+++ Records supplied

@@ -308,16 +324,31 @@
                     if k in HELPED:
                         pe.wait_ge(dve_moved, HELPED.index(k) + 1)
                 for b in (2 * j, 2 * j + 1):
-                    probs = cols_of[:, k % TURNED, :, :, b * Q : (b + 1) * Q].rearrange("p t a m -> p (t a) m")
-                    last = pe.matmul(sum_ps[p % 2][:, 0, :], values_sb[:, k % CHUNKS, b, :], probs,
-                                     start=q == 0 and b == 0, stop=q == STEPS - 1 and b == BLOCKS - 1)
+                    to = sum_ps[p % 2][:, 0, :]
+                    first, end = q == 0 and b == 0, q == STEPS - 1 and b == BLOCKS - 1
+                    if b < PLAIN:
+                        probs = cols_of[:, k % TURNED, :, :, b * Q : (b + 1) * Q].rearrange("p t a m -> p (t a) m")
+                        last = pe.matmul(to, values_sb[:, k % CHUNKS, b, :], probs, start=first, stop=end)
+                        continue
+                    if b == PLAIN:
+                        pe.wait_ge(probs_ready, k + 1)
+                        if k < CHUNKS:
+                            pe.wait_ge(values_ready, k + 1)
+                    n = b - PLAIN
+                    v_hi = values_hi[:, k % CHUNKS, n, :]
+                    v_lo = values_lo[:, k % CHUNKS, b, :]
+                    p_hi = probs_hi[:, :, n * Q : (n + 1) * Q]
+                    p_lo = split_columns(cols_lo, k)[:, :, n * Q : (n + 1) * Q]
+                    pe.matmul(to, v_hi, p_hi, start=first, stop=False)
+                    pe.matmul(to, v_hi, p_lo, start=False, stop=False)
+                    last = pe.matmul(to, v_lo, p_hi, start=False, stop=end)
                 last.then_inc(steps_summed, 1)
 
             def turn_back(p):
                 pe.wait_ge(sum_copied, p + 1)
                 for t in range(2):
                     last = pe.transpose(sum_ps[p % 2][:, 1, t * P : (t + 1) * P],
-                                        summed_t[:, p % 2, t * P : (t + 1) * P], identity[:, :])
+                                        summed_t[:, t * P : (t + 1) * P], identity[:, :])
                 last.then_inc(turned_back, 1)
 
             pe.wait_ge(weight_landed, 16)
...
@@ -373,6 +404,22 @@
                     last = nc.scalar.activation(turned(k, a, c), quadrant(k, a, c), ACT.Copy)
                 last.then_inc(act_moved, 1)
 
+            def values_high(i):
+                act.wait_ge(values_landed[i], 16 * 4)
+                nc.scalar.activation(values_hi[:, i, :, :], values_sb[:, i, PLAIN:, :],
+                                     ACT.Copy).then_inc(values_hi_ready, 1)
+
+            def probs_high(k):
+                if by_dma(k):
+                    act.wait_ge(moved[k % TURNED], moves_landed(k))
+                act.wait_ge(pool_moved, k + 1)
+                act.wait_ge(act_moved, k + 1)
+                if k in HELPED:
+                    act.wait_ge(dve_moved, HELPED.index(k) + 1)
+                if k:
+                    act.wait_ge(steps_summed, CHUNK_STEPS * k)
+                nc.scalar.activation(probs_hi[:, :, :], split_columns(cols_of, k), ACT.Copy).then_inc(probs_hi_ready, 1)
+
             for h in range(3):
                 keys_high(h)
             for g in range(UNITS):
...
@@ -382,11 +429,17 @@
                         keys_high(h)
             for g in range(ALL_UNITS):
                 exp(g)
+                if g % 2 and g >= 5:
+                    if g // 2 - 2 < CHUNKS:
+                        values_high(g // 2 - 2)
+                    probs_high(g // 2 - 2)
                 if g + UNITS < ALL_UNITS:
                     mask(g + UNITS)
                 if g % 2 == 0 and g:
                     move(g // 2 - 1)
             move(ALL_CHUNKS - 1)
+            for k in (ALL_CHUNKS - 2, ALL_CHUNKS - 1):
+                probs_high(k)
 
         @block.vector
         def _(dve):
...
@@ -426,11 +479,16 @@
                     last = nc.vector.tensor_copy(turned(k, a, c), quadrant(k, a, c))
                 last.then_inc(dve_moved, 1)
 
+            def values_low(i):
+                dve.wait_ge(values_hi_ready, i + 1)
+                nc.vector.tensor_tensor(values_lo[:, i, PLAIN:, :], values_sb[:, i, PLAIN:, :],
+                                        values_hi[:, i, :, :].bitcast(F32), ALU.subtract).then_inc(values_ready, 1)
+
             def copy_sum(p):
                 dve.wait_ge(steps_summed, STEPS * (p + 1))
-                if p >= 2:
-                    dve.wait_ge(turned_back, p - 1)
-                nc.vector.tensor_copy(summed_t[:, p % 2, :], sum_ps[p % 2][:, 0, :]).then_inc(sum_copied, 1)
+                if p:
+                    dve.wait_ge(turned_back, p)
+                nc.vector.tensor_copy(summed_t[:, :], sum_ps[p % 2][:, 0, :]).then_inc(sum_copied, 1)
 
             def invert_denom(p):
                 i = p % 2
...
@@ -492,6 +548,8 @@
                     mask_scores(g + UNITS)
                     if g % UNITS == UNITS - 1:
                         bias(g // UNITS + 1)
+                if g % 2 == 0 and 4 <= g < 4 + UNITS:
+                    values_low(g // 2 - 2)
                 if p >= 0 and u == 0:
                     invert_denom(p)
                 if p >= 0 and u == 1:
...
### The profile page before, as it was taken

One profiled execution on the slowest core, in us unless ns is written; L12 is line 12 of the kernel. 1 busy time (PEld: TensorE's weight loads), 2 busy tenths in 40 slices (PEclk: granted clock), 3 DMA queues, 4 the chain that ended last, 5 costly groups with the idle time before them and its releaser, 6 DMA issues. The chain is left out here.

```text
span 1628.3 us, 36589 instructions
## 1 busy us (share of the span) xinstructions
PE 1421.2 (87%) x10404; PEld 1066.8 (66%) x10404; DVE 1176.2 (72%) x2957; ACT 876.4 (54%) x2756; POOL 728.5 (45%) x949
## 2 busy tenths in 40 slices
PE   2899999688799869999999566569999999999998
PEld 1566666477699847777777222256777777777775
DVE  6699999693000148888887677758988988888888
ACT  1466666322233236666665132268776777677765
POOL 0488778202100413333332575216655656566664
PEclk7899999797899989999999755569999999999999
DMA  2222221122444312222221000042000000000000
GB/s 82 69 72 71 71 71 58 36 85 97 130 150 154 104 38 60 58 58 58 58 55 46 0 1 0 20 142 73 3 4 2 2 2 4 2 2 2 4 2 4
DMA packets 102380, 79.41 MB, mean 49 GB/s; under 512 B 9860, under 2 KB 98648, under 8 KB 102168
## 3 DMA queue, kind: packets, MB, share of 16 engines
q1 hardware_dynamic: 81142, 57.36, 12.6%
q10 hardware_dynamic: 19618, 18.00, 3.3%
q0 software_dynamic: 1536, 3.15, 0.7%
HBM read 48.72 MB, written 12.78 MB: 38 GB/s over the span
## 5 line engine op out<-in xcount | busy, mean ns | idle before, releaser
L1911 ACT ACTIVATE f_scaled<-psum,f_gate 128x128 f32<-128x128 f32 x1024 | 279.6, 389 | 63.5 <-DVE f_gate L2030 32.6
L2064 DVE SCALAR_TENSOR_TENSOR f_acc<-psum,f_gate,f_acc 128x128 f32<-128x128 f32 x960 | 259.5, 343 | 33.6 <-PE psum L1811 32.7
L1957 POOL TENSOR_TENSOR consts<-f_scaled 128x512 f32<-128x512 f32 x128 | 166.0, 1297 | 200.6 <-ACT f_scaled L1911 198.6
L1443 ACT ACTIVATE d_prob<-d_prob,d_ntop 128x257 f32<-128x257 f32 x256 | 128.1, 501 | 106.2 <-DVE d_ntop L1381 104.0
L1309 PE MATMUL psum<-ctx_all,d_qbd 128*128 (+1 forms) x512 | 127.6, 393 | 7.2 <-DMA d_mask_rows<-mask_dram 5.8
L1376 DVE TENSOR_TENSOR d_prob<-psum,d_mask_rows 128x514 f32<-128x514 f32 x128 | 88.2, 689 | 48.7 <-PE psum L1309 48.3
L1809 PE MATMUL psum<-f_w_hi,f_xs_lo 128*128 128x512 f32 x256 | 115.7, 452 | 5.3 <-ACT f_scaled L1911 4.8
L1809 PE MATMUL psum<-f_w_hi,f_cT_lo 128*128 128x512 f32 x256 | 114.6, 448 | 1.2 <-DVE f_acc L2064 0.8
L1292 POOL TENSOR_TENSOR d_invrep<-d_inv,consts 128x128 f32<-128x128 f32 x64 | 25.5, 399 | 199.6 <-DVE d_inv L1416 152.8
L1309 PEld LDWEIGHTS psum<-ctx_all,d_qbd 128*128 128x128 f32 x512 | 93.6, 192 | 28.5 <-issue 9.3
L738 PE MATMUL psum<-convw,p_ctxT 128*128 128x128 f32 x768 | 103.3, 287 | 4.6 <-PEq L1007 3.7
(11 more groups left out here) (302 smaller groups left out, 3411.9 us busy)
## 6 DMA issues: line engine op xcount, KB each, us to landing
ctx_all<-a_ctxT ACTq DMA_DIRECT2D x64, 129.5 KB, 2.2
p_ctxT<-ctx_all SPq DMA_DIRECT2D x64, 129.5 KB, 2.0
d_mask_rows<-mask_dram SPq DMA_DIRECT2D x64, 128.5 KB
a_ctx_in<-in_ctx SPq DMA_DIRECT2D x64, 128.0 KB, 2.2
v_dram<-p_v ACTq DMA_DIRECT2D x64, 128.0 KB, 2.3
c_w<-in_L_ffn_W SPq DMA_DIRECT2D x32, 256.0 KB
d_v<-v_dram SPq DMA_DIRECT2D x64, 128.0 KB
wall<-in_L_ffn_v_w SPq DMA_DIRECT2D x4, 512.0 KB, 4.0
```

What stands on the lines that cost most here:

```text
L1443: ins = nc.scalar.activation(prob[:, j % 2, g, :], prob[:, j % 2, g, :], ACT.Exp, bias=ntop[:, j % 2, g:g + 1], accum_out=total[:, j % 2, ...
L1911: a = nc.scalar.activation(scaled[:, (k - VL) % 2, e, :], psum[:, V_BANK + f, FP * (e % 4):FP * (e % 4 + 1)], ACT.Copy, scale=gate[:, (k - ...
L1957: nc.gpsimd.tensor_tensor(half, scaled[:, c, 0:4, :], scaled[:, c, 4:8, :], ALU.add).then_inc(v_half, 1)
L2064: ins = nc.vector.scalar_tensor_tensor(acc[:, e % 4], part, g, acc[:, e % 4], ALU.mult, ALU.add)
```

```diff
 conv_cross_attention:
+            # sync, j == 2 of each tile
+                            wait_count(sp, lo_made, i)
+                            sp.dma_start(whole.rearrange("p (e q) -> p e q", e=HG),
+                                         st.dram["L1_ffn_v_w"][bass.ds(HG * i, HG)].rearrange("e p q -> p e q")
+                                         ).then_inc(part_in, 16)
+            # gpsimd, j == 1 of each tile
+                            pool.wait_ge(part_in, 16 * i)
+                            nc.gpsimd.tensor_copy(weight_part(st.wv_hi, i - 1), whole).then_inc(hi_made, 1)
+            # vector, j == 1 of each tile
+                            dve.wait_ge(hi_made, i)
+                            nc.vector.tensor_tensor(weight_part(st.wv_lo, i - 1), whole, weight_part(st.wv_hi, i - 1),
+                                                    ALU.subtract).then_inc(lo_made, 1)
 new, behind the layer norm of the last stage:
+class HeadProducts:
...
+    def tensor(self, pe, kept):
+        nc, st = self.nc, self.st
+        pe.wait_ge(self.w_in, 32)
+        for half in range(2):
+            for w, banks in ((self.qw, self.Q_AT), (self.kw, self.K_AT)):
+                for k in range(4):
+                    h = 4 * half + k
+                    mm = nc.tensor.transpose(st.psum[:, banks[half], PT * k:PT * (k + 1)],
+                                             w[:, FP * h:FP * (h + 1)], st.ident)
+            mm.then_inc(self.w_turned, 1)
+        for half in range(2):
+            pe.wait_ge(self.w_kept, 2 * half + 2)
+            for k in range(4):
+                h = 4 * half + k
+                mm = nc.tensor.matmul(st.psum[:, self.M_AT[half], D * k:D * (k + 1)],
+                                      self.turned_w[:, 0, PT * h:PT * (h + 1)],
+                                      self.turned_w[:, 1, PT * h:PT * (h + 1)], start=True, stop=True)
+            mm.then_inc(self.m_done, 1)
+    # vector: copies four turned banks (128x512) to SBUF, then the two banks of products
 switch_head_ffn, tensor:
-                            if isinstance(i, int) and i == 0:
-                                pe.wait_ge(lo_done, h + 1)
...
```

++++++

- _Required action_:
Would you please return every line in the listing where "tile" shows up?

- _Completed task_:
+            # sync, j == 2 of each tile
+            # gpsimd, j == 1 of each tile
+            # vector, j == 1 of each tile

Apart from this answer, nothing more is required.